Task to carry out — Please work out how many of the lines below include "sets". Only the number should be given.

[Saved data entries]
◆ ◆ ◆ ◆ ◆

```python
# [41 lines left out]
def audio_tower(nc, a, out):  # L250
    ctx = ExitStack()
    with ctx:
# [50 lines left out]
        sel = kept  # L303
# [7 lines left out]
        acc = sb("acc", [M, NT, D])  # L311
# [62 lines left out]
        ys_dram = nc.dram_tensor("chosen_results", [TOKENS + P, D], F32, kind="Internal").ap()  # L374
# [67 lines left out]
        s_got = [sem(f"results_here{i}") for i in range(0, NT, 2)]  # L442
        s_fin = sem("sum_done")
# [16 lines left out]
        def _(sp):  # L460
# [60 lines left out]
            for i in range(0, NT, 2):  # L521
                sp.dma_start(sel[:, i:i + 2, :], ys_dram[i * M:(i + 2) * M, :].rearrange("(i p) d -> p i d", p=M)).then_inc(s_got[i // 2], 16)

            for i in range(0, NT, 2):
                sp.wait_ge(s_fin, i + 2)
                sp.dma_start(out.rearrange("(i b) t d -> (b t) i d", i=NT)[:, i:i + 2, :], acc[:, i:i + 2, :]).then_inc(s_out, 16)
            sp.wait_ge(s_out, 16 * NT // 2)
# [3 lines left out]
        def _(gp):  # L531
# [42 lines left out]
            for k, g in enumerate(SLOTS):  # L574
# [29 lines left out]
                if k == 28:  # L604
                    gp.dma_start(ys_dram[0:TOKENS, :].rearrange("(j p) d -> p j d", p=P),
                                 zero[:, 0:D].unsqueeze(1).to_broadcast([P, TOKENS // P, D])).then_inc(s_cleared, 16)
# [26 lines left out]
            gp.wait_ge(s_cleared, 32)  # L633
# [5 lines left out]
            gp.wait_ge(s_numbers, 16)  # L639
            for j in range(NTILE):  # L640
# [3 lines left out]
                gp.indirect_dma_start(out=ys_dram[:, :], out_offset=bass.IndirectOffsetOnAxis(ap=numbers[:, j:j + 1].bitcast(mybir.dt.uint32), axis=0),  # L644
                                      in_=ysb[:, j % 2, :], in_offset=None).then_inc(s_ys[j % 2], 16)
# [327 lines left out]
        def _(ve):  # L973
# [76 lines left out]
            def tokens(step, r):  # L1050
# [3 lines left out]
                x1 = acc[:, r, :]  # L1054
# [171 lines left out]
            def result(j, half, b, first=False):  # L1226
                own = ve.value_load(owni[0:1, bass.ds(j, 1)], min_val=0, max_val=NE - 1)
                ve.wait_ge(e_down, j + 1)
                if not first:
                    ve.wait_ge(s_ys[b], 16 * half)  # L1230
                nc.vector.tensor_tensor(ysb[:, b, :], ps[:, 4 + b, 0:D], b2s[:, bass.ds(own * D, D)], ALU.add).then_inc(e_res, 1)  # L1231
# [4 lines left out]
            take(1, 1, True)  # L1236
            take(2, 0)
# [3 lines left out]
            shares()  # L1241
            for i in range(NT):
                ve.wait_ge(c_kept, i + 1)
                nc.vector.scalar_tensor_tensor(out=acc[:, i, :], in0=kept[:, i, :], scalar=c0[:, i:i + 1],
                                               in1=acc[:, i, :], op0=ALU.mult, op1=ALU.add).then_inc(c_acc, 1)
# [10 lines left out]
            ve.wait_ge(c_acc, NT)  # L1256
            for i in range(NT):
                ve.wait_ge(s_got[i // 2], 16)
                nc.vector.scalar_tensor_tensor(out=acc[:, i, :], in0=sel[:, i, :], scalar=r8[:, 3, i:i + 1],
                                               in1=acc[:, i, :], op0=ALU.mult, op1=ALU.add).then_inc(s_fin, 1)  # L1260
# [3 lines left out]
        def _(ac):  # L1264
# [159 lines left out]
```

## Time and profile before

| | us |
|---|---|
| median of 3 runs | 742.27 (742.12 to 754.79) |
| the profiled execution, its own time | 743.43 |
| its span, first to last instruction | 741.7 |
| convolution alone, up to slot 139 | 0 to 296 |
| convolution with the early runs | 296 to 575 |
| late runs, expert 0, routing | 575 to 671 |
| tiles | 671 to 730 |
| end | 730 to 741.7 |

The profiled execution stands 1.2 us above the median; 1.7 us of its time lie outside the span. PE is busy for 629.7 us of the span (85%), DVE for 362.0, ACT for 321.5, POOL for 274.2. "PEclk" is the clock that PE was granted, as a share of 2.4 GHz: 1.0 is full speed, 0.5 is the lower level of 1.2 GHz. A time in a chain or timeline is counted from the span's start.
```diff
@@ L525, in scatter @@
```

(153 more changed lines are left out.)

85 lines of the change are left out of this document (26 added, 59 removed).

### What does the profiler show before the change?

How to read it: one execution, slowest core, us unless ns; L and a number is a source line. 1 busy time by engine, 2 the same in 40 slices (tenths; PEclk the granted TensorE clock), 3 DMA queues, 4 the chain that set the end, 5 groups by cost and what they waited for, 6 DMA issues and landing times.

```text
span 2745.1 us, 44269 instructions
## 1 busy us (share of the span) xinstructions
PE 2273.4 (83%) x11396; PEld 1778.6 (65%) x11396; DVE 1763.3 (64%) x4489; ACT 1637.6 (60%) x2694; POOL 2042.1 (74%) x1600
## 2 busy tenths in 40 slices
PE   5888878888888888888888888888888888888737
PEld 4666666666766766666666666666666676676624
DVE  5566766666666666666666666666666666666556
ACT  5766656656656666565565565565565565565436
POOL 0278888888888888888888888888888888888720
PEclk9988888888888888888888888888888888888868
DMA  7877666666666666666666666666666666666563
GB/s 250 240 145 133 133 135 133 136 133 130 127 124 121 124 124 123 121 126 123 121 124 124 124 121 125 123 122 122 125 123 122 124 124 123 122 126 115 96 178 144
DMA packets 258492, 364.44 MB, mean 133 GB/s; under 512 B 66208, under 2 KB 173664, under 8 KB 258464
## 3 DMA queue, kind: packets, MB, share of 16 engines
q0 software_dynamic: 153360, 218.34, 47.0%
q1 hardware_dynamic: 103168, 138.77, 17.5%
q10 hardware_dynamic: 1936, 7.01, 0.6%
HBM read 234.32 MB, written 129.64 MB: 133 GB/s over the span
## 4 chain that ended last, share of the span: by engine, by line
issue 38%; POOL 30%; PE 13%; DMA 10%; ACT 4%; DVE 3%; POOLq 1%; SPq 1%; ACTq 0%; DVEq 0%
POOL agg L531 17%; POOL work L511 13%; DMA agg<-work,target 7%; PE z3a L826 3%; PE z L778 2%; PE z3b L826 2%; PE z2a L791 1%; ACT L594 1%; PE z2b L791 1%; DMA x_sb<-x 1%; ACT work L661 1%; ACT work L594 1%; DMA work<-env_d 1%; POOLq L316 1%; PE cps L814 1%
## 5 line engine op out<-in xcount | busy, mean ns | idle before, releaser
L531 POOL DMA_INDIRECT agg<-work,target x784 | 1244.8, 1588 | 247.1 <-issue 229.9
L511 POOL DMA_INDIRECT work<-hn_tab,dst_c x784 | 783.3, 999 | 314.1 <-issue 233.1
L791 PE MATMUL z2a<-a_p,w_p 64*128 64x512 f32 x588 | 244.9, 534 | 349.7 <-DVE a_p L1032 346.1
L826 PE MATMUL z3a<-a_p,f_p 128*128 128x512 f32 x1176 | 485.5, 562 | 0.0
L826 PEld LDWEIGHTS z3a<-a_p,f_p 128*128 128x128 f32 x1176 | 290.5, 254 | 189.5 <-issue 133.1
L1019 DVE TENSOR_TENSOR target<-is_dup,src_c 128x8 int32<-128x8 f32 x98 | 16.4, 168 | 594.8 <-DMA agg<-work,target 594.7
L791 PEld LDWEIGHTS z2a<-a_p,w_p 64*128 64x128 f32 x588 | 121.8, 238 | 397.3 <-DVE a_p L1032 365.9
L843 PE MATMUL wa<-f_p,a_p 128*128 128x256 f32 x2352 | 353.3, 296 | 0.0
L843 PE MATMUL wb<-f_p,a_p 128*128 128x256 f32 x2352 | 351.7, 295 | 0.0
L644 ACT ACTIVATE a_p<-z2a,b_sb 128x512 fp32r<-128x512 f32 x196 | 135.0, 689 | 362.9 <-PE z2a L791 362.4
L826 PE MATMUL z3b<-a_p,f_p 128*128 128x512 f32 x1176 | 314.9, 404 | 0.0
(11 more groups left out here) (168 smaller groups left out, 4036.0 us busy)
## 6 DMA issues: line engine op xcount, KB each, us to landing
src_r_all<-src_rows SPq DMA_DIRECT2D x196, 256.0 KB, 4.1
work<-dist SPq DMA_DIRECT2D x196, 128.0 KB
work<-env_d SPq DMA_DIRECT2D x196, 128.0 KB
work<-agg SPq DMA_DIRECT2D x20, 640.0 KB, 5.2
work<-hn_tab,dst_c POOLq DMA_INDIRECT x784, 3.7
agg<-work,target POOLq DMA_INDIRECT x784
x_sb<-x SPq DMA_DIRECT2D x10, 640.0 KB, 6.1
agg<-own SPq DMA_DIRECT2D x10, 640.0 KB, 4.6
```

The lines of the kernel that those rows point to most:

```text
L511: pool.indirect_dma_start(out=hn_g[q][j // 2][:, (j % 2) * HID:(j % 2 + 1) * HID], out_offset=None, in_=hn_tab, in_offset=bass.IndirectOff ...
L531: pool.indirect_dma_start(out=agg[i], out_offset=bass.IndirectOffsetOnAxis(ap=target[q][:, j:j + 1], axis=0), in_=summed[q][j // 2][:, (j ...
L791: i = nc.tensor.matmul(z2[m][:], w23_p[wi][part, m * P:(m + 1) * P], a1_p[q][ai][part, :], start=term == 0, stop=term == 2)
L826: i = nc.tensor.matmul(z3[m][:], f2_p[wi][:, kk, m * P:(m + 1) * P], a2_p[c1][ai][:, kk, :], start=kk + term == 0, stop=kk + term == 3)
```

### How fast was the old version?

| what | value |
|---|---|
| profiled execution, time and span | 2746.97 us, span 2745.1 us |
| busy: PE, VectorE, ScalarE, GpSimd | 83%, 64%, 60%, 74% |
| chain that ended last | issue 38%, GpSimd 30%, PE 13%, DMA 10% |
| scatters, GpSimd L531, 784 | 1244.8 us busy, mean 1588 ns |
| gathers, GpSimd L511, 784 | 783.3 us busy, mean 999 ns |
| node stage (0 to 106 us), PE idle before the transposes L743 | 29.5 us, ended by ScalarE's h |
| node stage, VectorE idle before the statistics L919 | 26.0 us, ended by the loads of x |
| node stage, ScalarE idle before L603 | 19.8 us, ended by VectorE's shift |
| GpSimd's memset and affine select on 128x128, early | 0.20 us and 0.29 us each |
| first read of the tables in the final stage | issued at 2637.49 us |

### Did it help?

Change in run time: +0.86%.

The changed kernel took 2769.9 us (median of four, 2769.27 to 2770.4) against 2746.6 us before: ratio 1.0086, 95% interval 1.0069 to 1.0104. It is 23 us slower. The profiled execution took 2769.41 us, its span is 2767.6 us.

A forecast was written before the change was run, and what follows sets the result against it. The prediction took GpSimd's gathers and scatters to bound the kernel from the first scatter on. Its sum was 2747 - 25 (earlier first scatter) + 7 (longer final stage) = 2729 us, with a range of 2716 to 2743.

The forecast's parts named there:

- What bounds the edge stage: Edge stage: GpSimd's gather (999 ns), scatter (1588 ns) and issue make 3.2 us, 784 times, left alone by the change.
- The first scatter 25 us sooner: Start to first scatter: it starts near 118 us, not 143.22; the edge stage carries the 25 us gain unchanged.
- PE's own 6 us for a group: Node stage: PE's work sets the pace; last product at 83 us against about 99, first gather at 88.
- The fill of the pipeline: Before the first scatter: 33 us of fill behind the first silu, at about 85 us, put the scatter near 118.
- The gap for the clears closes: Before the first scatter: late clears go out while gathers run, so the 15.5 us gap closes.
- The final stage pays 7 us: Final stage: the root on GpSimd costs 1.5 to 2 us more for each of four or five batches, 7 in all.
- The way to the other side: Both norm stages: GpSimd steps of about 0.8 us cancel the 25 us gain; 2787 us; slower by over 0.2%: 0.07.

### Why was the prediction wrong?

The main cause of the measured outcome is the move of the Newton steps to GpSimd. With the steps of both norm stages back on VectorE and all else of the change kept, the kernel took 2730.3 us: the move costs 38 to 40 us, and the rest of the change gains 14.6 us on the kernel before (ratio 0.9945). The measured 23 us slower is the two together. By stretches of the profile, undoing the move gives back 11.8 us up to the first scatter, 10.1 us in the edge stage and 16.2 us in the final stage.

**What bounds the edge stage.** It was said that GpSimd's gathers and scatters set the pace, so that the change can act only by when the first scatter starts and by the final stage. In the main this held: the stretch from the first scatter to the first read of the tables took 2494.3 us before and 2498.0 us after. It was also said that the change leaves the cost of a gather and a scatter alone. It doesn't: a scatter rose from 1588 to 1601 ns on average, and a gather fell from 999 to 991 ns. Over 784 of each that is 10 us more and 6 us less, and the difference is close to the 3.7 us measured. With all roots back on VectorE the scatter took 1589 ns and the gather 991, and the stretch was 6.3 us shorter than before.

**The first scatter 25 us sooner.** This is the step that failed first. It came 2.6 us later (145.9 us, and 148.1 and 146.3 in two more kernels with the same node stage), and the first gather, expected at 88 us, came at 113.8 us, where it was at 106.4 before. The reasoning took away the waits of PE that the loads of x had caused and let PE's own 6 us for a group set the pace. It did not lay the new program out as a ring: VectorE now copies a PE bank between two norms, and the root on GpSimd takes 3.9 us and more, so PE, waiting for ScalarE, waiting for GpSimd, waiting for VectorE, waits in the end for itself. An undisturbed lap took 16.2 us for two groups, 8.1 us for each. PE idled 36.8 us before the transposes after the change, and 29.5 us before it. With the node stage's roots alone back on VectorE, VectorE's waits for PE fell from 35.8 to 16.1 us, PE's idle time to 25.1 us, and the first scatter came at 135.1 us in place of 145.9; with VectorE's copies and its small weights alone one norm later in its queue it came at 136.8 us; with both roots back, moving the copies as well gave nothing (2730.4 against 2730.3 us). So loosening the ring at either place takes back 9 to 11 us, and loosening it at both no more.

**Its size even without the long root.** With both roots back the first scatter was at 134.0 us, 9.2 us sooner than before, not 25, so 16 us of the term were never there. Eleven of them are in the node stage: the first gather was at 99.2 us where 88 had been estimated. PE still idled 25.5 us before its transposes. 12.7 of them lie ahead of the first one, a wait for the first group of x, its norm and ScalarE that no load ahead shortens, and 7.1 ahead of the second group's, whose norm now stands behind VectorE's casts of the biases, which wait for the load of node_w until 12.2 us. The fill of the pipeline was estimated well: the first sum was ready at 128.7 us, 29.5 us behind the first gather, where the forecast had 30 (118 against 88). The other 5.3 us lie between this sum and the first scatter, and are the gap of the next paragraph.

◆ ◆ ◆ ◆ ◆

Result — 2